Rechtliche Beurteilung

Die Nichtigkeitsbeschwerde des Angeklagten Ernst A war sohin zu verwerfen.

Das Landesgericht verurteilte den Angeklagten nach dem § 134 Abs. 3 StGB. unter Bedachtnahme gemäß den §§ 31

und 40 StGB. auf das Urteil des Landesgerichtes für Strafsachen Wien vom 24.Februar 1981, GZ. 2 a Vr 5.070/80-61

(im Strafausspruch abgeändert durch das Urteil des Obersten Gerichtshofes vom 9.September 1981, GZ. 11 Os 130/81-8) zu einer (Zusatz-) Geldstrafe von 180 Tagessätzen zu je 70 S, für den Fall der Uneinbringlichkeit zu 90 Tagen Ersatzfreiheitsstrafe. Es wertete bei der Strafbemessung die zahlreichen einschlägigen, auch die Voraussetzungen des § 39 StGB. erfüllenden Vorstrafen des Angeklagten als erschwerend, das Geständnis und die objektive Schadensgutmachung als mildernd; es zog bei seinen Erwägungen zur Verhängung einer (primär angedrohten) Geldstrafe auch den Umstand in Betracht, daß die Tat schon jahrelang zurückliegt.

Der Berufung des Angeklagten, mit der er eine Herabsetzung der Zahl der Tagessätze und der Höhe des Tagessatzes, letzten Endes aber auch das Absehen von der Verhängung einer Zusatzstrafe anstrebt, kommt keine Berechtigung zu.

Das lange Zurückliegen der Tat, auf das die Verteidigung im Gerichtstag zur öffentlichen Verhandlung besonderen Wert legte, wurde vom Erstgericht - wie dargetan -

ohnedies nicht übergangen und dem Gewicht nach zutreffend als Strafzumessungskomponente berücksichtigt.
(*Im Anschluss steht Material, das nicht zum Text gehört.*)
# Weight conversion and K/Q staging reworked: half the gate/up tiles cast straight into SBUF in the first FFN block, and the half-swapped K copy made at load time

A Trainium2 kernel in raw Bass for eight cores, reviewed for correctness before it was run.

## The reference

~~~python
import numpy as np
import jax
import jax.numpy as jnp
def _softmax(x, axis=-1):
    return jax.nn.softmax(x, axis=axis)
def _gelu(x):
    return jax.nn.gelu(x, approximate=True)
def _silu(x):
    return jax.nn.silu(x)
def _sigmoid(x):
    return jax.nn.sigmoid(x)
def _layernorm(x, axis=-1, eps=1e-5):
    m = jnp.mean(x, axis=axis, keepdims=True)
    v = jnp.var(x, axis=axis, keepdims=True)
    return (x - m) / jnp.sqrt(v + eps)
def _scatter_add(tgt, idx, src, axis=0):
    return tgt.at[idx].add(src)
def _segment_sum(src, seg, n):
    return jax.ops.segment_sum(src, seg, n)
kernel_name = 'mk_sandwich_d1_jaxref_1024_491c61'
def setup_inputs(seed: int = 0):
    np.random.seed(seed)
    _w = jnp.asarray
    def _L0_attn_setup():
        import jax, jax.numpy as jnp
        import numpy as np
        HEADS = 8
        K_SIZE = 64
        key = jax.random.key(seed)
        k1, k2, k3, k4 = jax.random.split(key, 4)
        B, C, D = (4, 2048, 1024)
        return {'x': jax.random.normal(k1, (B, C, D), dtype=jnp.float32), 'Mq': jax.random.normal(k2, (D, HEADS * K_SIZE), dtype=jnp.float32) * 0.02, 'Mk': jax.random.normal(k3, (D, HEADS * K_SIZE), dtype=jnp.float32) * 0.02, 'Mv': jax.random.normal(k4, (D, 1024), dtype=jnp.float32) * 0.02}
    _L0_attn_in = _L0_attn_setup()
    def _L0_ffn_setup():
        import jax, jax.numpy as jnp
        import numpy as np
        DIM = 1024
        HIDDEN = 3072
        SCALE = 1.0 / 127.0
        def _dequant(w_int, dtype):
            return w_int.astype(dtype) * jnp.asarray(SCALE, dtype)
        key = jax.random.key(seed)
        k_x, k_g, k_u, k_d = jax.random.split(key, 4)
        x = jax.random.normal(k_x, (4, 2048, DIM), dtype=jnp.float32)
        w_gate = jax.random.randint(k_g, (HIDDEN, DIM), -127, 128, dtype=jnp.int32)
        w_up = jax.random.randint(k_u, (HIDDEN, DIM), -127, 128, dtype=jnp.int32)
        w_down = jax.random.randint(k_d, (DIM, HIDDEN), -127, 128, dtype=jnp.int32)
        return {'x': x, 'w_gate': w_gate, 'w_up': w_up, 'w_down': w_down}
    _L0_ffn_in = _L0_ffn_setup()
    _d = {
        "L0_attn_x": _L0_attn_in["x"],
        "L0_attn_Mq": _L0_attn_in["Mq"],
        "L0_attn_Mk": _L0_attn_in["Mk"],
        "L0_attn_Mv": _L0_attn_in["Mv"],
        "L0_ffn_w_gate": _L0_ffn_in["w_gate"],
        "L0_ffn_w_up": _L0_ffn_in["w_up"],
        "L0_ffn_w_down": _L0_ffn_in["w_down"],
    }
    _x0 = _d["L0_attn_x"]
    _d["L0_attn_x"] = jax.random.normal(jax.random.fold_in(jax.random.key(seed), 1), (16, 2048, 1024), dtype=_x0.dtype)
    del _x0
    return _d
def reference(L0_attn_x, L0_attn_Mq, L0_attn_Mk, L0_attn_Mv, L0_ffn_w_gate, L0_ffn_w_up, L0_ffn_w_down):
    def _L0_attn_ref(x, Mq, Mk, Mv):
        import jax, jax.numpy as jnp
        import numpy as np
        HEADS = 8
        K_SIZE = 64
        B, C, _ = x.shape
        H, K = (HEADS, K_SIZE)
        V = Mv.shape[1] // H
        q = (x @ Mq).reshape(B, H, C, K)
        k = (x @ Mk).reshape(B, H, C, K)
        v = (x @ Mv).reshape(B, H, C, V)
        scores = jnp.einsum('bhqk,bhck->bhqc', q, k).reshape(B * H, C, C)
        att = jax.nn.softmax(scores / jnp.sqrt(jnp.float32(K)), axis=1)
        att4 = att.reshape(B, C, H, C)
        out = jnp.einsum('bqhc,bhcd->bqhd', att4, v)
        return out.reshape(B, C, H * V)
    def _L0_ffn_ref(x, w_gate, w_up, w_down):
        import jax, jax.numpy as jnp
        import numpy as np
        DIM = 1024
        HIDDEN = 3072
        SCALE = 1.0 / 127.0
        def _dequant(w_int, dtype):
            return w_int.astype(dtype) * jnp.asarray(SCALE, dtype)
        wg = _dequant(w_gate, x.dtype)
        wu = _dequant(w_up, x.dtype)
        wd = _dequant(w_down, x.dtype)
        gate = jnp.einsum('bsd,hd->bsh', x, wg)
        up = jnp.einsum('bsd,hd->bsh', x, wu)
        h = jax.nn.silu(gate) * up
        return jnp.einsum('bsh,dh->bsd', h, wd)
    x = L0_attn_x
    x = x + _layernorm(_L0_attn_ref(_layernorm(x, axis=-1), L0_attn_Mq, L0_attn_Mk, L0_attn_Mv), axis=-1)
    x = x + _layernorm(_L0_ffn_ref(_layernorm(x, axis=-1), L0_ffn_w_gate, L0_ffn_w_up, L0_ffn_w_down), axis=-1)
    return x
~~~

Das Strafausmaß jener Verurteilung, auf die bereits das Erstgericht Rücksicht nahm, wurde vom Obersten Gerichtshof in seiner oben erwähnten Rechtsmittelentscheidung den Besonderheiten der damals zur Beurteilung stehenden Tat entsprechend ausgemessen. Damit wird der Schuld- und Unrechtsgehalt der nun abgeurteilten Tat nicht abgegolten.
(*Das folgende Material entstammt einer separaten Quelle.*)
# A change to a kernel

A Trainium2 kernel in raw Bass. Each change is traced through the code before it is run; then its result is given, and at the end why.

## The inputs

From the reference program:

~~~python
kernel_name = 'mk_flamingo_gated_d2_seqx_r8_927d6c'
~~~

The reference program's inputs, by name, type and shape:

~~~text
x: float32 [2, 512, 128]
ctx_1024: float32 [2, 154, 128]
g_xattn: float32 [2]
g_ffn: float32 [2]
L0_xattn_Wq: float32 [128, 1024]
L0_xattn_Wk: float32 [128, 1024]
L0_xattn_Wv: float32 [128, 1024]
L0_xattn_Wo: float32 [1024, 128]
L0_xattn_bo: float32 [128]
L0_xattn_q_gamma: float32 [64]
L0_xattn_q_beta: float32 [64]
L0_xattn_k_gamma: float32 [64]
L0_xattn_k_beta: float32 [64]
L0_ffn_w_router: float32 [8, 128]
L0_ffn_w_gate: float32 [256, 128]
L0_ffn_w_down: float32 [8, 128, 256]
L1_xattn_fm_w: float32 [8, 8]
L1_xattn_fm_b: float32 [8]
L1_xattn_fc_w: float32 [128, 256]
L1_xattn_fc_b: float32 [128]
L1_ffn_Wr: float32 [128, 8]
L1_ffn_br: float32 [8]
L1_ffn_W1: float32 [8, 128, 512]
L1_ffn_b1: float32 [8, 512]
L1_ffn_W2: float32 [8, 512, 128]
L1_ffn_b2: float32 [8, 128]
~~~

Die vom Erstgericht gewählte Strafe erscheint dem Obersten Gerichtshof maßvoll und dem Unrechtsgehalt der Tat und der Schuld des Täters entsprechend. Auch unter Beachtung einer weiteren, aus der vom Obersten Gerichtshof eingeholten Strafregisterauskunft ersichtlichen Verurteilung des Angeklagten vom 29.September 1982 (AZ. 16 U 1.448/82 des Strafbezirksgerichtes Wien) ist eine Herabsetzung des Strafausmaßes nicht am Platz.

Die Höhe des Tagessatzes, gegen die der Berufungswerber im übrigen konkret und fallbezogen nichts vorbrachte, wurde vom Erstgericht zutreffend bestimmt.

Auch der Berufung war somit ein Erfolg zu versagen. Die Kostenentscheidung ist in der im Spruch genannten Gesetzesstelle verankert.